11 May 2014

Fear and Loathing

We get out of our comfort zone for a couple of disturbing thrillers:

BLUE RUIN (B) -A super-cool revenge flick is buoyed by a breakout performance by Macon Blair, previously mired in fare such as "Murder Party" and "Hellbenders 3-D."

The premise is delightfully old-school: a double-murder suspect is being freed from jail after agreeing to a plea deal, threatening to re-ignite a feud between two families. It was one of the nasty Clelands (either Wade Sr. or Wade Jr.) who offed the parents of Dwight (Blair) and his sister Sam (Amy Hargreaves) because of a love triangle involving the families' elders.

As the film opens, Dwight has been living out of his car for a few years (the rusty Pontiac Bonneville that gives the movie its title) as a wild-haired bum. The local authorities bring him in to warn him of the impending release of Wade Jr., and he immediately goes on the offensive, tracking down Wade to strike first.

On the lam, Dwight shaves his beard, cuts his hair and makes sure to hustle his sister and her kids out of town for their safety. He next deals with another Cleland son, Teddy (a solid Kevin Kolack), after securing some weapons and training from an old high school pal, Ben (Devin Ratray, one of the bumpkin cousins in "Nebraska," wonderful here).

Things get awfully bloody, but writer/director Jeremy Saulnier (Matthew Porterfield's cinematographer) elevates the material beyond simple pulp. The script is smart and the pacing swift. The movie glides by swiftly in a neat 90 minutes, building to a fantastic ending. In a pop-culture bonus, we're treated to an unrecognizable Eve Plumb (forever Jan Brady) wielding an automatic weapon as one of the crazy Cleland sisters.

But the heart of the movie is Blair, with his sad-eyed serial-killer look. He single-handedly drives the narrative and allows the viewer to slog through some gore and still care about the ending. This is dark fun.

IN FEAR (C) - A couple of young adults head out to the U.K. countryside looking for a hotel on their way to a music fest in Ireland, but instead they get trapped in a maze of back roads, and it appears that they've become the butts of someone's cruel joke.

Camera tricks abound to make us jump and screech. But veteran TV director Jeremy Lovering can't breathe life into his child-like leads, Iain De Caestecker and Alice Englert (daughter of filmmakers, including Jane Campion), who have little chemistry and even less charm. These are not personalities that can do the necessary dramatic heavy lifting.

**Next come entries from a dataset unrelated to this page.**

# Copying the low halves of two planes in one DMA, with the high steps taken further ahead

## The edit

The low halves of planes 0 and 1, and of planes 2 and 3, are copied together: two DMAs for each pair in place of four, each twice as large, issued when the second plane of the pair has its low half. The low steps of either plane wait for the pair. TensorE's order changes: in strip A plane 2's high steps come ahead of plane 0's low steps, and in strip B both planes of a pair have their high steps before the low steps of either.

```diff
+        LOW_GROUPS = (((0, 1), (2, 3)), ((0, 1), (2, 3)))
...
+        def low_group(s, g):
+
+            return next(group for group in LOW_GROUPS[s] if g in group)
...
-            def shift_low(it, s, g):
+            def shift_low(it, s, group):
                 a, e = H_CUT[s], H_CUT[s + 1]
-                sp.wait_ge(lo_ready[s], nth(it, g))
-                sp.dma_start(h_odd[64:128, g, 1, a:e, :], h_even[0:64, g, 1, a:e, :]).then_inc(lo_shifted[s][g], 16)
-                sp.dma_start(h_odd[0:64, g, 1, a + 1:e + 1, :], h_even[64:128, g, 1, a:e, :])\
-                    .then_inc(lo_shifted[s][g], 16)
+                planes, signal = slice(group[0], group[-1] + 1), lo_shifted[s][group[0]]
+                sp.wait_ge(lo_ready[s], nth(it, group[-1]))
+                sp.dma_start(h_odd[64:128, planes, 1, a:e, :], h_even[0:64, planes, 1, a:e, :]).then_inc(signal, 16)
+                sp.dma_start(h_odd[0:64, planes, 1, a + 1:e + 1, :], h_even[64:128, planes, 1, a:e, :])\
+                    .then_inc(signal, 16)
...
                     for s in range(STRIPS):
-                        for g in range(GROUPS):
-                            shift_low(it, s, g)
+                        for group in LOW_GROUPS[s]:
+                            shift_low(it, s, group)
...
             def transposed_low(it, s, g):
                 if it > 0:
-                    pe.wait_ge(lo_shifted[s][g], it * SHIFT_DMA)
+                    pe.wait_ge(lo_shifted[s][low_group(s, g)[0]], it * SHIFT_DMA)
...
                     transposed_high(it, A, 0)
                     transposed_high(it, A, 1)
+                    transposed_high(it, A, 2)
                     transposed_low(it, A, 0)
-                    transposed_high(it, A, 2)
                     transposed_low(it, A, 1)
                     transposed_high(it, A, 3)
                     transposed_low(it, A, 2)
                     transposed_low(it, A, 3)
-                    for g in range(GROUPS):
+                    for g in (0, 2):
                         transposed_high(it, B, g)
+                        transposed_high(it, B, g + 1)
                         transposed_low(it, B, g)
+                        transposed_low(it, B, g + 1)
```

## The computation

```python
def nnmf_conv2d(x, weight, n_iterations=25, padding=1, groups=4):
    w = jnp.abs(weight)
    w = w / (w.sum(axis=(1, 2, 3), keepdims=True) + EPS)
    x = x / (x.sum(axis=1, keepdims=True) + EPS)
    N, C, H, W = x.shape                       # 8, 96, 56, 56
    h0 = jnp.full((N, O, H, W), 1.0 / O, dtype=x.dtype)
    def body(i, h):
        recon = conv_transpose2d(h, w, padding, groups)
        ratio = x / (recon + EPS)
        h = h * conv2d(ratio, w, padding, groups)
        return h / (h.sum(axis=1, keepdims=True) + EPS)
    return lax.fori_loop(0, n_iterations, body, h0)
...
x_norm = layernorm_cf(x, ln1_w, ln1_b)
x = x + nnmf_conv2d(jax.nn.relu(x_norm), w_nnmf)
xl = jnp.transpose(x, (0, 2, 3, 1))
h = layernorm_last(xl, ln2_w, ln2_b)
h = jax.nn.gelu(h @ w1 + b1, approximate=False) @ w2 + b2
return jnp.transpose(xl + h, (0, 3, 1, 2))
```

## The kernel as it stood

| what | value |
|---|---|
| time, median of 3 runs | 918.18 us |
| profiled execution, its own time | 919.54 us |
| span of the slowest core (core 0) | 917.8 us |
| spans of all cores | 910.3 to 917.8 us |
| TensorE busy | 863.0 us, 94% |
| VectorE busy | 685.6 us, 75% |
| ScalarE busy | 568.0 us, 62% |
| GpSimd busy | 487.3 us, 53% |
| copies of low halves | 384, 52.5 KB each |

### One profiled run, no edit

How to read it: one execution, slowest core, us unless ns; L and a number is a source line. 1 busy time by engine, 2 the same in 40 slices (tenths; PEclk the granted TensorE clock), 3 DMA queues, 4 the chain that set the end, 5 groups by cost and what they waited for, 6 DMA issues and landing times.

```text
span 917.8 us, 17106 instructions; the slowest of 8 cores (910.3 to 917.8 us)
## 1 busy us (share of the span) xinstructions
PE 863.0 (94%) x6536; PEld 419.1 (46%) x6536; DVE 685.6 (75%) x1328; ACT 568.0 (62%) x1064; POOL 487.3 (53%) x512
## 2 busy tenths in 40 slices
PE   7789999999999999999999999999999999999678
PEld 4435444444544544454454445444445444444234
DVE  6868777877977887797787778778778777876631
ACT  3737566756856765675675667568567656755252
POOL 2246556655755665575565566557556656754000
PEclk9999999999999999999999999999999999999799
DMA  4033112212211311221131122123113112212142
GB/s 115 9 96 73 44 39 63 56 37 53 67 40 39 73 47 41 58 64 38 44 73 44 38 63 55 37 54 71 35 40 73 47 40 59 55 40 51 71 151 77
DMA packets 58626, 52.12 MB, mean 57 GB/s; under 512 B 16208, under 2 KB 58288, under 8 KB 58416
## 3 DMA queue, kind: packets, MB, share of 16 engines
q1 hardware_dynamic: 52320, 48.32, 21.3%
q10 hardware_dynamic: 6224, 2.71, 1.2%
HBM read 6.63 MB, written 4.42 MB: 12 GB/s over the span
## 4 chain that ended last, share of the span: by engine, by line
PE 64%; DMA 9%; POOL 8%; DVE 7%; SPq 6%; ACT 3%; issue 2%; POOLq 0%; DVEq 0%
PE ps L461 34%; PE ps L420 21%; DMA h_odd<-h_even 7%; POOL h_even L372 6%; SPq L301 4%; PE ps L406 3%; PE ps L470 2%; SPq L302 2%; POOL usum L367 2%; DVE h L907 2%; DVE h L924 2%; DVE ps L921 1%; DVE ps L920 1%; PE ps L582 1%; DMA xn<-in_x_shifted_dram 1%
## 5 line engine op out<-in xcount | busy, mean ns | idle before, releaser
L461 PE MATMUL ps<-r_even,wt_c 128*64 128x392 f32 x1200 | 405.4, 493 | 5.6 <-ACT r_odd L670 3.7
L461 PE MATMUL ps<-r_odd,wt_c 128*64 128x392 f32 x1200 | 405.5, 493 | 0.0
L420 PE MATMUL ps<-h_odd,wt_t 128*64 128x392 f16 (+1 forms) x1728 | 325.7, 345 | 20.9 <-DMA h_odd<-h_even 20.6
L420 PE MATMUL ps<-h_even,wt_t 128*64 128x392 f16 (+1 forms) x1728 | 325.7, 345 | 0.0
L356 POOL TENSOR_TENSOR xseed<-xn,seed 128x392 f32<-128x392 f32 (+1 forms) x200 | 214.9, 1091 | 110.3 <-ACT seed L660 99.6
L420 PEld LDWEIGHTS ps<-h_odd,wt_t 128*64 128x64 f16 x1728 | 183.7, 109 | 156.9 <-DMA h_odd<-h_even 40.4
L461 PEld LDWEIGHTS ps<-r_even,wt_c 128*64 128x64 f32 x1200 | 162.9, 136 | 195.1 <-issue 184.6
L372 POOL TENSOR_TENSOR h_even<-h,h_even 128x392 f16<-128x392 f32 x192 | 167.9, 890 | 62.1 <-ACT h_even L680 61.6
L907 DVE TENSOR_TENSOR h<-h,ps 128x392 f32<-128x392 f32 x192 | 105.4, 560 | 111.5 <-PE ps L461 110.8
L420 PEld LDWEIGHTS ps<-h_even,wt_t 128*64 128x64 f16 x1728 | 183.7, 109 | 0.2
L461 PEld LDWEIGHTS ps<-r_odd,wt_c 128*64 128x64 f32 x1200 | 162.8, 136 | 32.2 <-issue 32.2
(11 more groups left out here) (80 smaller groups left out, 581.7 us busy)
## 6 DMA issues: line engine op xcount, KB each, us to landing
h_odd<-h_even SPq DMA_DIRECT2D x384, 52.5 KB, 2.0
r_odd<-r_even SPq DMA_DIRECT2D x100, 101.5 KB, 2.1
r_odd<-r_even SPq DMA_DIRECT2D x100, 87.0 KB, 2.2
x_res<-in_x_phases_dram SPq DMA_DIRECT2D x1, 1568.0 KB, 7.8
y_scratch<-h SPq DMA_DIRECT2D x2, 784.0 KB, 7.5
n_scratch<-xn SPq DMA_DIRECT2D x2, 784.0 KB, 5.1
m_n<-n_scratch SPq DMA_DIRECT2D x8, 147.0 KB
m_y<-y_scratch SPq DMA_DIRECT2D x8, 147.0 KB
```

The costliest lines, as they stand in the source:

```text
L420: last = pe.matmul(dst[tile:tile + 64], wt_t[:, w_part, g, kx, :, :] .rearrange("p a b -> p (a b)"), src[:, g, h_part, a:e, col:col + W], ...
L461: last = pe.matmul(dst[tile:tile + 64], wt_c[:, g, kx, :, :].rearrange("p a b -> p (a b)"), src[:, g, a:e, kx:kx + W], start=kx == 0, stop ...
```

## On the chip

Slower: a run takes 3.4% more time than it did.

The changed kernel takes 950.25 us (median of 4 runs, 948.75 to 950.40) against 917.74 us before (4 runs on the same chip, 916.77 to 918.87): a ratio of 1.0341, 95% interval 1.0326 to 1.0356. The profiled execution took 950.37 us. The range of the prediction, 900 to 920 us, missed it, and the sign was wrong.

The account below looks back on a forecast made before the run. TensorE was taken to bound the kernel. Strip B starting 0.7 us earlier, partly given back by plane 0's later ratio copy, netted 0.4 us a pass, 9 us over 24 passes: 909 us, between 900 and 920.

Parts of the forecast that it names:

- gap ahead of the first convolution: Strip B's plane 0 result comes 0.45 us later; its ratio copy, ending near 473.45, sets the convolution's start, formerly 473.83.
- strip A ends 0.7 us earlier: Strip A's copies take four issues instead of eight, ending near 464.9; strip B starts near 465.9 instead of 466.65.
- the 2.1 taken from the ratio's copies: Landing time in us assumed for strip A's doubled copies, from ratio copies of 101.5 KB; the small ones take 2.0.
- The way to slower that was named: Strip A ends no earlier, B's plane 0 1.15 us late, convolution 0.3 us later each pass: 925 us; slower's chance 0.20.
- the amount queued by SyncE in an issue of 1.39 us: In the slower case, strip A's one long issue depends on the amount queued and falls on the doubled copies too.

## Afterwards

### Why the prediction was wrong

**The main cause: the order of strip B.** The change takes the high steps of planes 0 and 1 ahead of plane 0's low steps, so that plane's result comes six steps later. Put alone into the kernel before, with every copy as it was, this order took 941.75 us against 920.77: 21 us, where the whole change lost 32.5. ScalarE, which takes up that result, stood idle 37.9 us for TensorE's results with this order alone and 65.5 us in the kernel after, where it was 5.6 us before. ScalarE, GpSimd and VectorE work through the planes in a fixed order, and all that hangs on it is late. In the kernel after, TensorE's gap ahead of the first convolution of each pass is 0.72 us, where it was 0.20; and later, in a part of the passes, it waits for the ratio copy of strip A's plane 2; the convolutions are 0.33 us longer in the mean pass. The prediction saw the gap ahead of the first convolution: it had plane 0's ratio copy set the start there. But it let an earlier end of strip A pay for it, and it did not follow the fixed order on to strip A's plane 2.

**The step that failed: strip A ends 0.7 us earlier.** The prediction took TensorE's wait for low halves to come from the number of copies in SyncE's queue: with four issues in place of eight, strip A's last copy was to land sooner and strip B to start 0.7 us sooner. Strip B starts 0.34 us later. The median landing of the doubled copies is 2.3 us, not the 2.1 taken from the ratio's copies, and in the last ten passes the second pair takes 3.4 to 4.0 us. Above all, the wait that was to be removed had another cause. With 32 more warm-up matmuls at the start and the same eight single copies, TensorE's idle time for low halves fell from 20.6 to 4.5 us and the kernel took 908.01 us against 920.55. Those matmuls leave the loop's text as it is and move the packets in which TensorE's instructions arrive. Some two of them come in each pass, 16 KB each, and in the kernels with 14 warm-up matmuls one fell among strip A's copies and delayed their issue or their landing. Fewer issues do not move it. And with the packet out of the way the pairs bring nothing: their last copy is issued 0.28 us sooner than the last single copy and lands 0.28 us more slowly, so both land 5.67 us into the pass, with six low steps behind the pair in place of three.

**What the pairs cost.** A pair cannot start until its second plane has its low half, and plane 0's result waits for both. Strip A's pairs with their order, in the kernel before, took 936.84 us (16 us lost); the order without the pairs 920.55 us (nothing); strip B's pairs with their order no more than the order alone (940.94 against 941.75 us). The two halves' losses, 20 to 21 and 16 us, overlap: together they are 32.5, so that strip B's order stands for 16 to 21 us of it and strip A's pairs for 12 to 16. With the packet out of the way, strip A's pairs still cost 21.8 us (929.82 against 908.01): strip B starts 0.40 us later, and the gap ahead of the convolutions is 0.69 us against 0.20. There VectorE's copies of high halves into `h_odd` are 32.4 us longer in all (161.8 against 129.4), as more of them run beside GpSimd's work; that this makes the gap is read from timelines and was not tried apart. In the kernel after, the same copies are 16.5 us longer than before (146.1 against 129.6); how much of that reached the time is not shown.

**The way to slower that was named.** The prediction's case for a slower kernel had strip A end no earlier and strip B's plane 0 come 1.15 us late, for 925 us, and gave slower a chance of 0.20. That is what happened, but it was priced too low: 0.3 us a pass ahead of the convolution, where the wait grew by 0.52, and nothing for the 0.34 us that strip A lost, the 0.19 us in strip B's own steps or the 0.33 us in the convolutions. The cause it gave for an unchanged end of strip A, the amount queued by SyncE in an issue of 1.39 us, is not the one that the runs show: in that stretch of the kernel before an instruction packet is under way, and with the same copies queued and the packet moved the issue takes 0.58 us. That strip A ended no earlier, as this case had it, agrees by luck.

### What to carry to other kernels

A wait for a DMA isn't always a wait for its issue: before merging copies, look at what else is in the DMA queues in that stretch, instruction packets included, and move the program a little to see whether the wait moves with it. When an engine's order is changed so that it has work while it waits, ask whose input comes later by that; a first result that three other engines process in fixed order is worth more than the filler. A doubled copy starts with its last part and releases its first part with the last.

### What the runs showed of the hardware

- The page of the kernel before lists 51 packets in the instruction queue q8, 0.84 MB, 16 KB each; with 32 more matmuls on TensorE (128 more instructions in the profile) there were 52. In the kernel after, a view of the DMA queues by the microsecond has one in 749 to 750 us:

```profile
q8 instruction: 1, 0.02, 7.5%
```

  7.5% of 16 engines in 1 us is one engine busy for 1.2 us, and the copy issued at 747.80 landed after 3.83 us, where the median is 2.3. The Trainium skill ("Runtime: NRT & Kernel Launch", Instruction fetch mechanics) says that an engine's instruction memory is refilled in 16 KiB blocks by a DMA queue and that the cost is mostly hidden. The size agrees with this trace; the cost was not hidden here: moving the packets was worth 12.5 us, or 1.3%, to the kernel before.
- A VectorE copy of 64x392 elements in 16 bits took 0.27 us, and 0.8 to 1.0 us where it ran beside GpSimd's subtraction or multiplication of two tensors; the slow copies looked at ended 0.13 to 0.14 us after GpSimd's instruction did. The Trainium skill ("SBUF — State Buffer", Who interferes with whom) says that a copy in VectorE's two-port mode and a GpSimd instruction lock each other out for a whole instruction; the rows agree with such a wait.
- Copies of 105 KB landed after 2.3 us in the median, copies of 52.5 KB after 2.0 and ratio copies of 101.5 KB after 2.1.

The scenario takes place mostly in the couple's car, and Lovering is skilled at maneuvering the camera so that we feel a part of the action without getting claustrophobic. But he can't overcome the inherent tedium in having two people literally drive in circles for most of the film's running time.

This wants to be an all-out slasher film but with indie cred; it fails at both.